→ **TASK TO CARRY OUT**: Beginning at the first line of the data, print each line exactly, stopping after the line that contains "- tensor: scores".

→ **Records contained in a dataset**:

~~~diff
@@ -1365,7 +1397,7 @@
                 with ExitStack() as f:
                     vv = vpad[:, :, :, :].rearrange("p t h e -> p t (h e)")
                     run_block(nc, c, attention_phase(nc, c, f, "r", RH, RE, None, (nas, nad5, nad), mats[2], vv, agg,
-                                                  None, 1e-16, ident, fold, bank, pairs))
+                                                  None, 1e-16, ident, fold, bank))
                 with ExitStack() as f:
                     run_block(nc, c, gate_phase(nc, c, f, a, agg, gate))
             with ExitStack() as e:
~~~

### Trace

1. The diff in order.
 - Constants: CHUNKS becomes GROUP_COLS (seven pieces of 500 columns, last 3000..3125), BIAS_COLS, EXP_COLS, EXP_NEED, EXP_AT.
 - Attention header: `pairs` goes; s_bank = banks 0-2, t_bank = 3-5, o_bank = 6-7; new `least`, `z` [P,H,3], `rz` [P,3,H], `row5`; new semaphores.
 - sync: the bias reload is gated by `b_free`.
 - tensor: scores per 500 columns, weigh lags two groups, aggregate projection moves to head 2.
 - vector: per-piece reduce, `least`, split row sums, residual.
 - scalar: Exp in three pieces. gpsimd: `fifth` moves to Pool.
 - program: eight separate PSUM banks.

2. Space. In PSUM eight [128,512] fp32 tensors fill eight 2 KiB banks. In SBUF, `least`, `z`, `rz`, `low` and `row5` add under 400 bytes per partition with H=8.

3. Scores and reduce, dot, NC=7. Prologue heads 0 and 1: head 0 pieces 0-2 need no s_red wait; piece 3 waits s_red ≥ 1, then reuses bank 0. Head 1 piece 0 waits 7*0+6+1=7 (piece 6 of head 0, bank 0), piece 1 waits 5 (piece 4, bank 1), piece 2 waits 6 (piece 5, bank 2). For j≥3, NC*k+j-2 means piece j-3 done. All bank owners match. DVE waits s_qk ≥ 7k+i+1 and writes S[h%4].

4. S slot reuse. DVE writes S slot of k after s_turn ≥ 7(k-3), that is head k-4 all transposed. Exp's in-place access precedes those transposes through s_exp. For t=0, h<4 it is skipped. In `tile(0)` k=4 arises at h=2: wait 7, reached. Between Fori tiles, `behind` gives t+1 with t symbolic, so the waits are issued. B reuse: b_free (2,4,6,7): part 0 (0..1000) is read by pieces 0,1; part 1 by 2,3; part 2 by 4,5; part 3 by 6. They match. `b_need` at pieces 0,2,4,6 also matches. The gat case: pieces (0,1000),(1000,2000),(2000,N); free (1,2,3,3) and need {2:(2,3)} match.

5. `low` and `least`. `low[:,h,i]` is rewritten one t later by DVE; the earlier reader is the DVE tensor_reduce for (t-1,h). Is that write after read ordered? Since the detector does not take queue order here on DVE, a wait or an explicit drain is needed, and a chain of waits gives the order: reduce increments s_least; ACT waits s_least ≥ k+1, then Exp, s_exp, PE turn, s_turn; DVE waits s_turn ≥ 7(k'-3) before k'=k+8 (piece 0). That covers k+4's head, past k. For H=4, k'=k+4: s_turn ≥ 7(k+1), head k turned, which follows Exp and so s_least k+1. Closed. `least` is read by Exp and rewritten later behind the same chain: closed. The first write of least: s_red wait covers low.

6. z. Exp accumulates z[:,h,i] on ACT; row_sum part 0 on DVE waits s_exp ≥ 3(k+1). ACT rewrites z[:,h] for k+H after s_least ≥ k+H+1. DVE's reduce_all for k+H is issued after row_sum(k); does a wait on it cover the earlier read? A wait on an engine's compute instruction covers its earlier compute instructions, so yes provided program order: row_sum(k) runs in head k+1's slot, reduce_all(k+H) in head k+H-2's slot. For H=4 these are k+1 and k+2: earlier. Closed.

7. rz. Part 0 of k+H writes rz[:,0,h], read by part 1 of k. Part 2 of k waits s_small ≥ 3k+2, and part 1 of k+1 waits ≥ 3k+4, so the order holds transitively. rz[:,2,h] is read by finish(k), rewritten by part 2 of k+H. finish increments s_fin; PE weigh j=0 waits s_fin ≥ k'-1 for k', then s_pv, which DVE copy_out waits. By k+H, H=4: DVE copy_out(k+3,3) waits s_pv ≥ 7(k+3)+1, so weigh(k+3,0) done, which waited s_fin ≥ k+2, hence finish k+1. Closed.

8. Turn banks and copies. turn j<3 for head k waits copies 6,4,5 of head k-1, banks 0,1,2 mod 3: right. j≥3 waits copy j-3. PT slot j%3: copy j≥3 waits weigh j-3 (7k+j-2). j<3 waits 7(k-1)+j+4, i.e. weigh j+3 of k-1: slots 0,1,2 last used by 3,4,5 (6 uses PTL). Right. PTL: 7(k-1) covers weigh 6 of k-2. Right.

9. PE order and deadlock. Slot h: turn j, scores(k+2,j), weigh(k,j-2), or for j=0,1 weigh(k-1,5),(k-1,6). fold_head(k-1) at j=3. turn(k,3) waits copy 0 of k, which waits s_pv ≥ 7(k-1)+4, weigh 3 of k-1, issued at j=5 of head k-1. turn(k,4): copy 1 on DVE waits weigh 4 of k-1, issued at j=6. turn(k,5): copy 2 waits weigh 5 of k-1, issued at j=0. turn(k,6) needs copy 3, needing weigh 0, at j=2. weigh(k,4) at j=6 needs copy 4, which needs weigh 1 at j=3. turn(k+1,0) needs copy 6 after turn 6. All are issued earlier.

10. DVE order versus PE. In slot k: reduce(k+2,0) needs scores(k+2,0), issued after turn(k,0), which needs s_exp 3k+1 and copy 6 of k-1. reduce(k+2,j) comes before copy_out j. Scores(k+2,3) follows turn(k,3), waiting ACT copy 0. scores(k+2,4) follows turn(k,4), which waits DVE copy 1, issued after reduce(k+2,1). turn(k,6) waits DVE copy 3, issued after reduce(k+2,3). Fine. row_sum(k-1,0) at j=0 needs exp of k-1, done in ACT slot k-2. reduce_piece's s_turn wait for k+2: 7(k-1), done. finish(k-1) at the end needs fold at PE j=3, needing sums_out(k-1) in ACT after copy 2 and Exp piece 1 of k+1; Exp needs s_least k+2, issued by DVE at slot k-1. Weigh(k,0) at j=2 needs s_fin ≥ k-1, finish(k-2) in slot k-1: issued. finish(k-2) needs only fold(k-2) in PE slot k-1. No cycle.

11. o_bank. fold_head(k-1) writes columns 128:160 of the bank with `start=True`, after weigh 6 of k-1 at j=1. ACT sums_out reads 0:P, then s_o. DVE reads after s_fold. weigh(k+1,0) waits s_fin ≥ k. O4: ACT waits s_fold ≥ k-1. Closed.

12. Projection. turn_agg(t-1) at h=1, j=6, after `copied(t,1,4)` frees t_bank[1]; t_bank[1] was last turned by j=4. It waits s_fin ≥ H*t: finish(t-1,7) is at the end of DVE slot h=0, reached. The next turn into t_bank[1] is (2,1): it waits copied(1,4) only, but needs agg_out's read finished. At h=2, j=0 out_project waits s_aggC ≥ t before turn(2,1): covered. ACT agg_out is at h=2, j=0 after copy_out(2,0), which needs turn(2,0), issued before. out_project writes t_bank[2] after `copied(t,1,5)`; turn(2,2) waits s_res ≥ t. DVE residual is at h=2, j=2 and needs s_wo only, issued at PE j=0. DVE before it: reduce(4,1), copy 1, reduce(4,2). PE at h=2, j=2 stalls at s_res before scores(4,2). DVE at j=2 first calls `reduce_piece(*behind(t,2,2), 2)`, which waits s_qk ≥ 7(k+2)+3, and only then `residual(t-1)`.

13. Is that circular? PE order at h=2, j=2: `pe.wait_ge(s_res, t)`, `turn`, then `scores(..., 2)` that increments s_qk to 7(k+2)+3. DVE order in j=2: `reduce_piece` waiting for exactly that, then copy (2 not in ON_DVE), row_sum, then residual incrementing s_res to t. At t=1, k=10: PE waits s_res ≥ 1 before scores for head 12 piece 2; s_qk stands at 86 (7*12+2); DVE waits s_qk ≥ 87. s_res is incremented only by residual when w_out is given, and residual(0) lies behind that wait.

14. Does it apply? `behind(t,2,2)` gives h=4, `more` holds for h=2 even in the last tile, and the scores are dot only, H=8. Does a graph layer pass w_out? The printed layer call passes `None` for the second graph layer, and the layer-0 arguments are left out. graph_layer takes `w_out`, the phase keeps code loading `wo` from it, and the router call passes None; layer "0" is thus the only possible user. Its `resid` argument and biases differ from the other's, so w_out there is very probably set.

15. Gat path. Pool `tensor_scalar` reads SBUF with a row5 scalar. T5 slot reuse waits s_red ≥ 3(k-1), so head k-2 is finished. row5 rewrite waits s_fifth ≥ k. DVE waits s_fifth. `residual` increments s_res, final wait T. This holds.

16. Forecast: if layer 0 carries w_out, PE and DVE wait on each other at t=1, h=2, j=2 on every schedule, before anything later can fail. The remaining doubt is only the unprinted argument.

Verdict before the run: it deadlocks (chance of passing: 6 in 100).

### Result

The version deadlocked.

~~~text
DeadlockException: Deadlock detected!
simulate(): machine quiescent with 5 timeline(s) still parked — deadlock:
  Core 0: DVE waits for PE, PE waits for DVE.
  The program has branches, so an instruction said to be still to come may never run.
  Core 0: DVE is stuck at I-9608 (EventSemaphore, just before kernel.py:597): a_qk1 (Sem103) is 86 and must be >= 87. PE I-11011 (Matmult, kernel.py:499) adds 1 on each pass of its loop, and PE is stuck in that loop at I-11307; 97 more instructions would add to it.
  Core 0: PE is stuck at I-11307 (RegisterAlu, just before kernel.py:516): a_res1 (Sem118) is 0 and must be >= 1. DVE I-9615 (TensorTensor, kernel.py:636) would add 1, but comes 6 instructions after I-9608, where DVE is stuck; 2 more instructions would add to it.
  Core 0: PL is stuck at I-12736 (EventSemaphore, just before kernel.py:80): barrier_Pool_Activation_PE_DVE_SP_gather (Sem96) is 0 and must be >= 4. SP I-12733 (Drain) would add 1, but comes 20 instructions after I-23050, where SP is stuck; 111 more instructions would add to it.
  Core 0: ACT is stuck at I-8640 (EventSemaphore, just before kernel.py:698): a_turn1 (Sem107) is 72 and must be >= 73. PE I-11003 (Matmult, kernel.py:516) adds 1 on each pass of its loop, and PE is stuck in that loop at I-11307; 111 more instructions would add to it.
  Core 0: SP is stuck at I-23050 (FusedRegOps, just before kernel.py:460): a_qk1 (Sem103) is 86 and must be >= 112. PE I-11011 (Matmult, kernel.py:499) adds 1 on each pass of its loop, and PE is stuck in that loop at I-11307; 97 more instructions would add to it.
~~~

→ **ANSWER TO THE PROBLEM**:
~~~diff
@@ -1365,7 +1397,7 @@
                 with ExitStack() as f:
                     vv = vpad[:, :, :, :].rearrange("p t h e -> p t (h e)")
                     run_block(nc, c, attention_phase(nc, c, f, "r", RH, RE, None, (nas, nad5, nad), mats[2], vv, agg,
-                                                  None, 1e-16, ident, fold, bank, pairs))
+                                                  None, 1e-16, ident, fold, bank))
                 with ExitStack() as f:
                     run_block(nc, c, gate_phase(nc, c, f, a, agg, gate))
             with ExitStack() as e:
~~~

### Trace

1. The diff in order.
 - Constants: CHUNKS becomes GROUP_COLS (seven pieces of 500 columns, last 3000..3125), BIAS_COLS, EXP_COLS, EXP_NEED, EXP_AT.
 - Attention header: `pairs` goes; s_bank = banks 0-2, t_bank = 3-5, o_bank = 6-7; new `least`, `z` [P,H,3], `rz` [P,3,H], `row5`; new semaphores.
 - sync: the bias reload is gated by `b_free`.
 - tensor: scores per 500 columns, weigh lags two groups, aggregate projection moves to head 2.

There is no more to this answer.